An essential ingredient in each type of administration is the person appointed to run the company and/or realize the assets and/or distribute the proceeds, as the case requires. In this book that person is called the administrator. Typically, upon the appointment of an administrator the directors of the debtor company lose their powers and authority.

 

2.11      ADMINISTRATORS

 

Every bankruptcy and arrangement under the Bankruptcy Act must be administered by a registered trustee or the Official Trustee in Bankruptcy. A registered trustee is a person, usually an accountant in private practice, accredited by the Registrar in Bankruptcy. The Official Trustee in Bankruptcy is a government institution.

 

In the company area administrators go by several different, but predictable, names:

 

             ADMINISTRATION                EXTERNAL ADMINISTRATOR

 

               Winding up - voluntary          Liquidator

               Winding up - court order       Official liquidator

               Provisional liquidation           Official liquidator

               Receivership - private           Receiver Receiver and Manager

               Receivership - court order     Court appointed receiver

               Official Management            Official manager

               Scheme of Arrangement       Scheme administrator

 

Normally to be eligible for appointment as a corporate administrator a person must be registered with a Corporate Affairs Commission as a liquidator. [The exceptions to this rule are mentioned in chapter 3.] Most registered liquidators and corporate administrators are accountants, and most accountants are members of either the Institute of Chartered Accountants or the Australian Society of Certified Practising Accountants or both.

 

2.12      INFORMAL SCHEMES OR ADMINISTRATIONS

 

The types of insolvency administrations mentioned so far may be called formal administrations because they are approved and regulated by the insolvency laws. However, in the area of company insolvency, informal schemes are gaining in popularity. The reasons for this development include, a widely held belief that the cost of formal administrations is too high and the return to creditors too low; a desire to avoid publicity [which can, amongst other things, cut realizations from asset sales]; and the cost and delay in implementing formal schemes of arrangement.

 

The structure and ingredients of a particular informal scheme for a company will depend on the type of business the debtor operates and the nature of its assets, liabilities and financial problems. Consequently any attempt to portray the typical informal scheme is fraught with danger. Nevertheless, the following points will serve as a guide:

 

               * An informal scheme is a documented agreement between a debtor and some or all of the debtor's creditors.

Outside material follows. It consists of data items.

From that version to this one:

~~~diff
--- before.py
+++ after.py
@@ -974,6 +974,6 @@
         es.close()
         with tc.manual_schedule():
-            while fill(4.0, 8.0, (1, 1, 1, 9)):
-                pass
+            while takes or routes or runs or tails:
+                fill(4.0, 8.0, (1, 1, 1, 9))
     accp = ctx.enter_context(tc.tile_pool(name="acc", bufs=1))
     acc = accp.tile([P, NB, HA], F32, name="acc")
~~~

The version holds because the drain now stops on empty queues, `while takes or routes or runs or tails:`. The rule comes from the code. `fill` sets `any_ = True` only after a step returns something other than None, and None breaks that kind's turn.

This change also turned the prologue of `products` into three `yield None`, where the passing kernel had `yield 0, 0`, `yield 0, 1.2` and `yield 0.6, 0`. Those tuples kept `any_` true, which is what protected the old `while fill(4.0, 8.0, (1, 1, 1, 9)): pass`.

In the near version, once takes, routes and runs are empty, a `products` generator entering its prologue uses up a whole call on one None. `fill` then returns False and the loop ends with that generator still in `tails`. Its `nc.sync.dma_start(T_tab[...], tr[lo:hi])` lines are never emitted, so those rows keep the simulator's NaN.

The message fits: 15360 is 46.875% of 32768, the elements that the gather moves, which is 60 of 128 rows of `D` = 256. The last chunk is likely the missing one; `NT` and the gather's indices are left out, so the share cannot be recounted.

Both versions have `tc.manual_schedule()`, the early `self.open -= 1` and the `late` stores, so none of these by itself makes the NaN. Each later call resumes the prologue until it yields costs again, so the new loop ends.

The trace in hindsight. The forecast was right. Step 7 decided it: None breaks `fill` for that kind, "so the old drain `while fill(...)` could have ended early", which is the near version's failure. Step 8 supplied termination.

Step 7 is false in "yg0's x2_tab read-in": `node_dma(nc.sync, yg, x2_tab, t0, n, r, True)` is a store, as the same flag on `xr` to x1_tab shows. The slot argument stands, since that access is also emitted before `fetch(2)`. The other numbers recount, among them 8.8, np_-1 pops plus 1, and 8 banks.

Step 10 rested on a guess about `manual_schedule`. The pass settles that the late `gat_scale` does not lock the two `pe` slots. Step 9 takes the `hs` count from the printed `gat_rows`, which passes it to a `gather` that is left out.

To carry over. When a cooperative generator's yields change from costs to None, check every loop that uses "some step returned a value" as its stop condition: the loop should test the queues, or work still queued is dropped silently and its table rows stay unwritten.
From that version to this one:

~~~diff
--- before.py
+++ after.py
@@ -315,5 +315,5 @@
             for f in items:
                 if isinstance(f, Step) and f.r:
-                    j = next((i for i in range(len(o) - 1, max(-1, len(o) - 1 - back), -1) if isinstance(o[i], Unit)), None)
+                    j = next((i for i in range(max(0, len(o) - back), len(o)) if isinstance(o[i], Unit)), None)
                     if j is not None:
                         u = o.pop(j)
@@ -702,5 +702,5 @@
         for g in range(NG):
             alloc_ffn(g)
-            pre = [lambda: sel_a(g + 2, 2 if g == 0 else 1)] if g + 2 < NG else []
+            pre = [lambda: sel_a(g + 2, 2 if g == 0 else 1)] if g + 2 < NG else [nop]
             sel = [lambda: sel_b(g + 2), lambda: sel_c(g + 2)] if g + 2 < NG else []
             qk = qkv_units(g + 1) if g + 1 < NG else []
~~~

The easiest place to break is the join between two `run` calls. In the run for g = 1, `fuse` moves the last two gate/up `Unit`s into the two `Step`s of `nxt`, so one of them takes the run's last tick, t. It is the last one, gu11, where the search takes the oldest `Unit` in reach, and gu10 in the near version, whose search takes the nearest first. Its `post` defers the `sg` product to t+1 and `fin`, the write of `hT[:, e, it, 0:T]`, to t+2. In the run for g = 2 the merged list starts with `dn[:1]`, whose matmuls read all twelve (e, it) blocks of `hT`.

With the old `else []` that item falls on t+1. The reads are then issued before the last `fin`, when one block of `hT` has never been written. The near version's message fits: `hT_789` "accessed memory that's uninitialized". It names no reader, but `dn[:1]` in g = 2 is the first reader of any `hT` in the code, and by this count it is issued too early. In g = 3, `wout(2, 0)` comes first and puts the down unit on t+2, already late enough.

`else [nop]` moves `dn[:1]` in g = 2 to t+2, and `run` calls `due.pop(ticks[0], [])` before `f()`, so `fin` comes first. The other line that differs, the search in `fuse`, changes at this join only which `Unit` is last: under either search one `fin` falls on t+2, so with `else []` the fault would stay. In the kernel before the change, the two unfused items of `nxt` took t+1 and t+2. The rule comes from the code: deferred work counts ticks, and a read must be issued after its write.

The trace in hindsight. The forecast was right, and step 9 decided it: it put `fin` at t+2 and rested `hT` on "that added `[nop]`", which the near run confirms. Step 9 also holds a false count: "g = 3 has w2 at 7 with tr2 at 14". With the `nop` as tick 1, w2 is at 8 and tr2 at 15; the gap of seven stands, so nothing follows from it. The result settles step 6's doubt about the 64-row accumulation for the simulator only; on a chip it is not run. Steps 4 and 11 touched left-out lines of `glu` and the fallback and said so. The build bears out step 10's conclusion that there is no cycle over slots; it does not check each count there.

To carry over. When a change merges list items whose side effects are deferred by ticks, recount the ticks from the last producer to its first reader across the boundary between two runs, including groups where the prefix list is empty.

               * The purpose of the agreement may be:

                    [a] to release the debtor from some or all of its liabilities through the payment of a dividend to creditors; or,

                    [b]  to give the debtor more time to sell its business or part of its assets in an orderly way, or to trade out of its difficulties, or both.

               * In the case of a scheme designed to give the debtor time to sell its business, etc., creditors or their representatives may take part in management of the debtor's affairs.

               * Approval of the court or the Corporate Affairs Commission is not obtained.

               * Operation of the arrangement is not supervised by the court or the Corporate Affairs Commission.

 

The rights of those creditors who join in a particular informal scheme are expressed in the terms of their agreement with the debtor. Those creditors who do not participate in the scheme retain the rights given to them by law, such as the right to apply for the winding up of the company.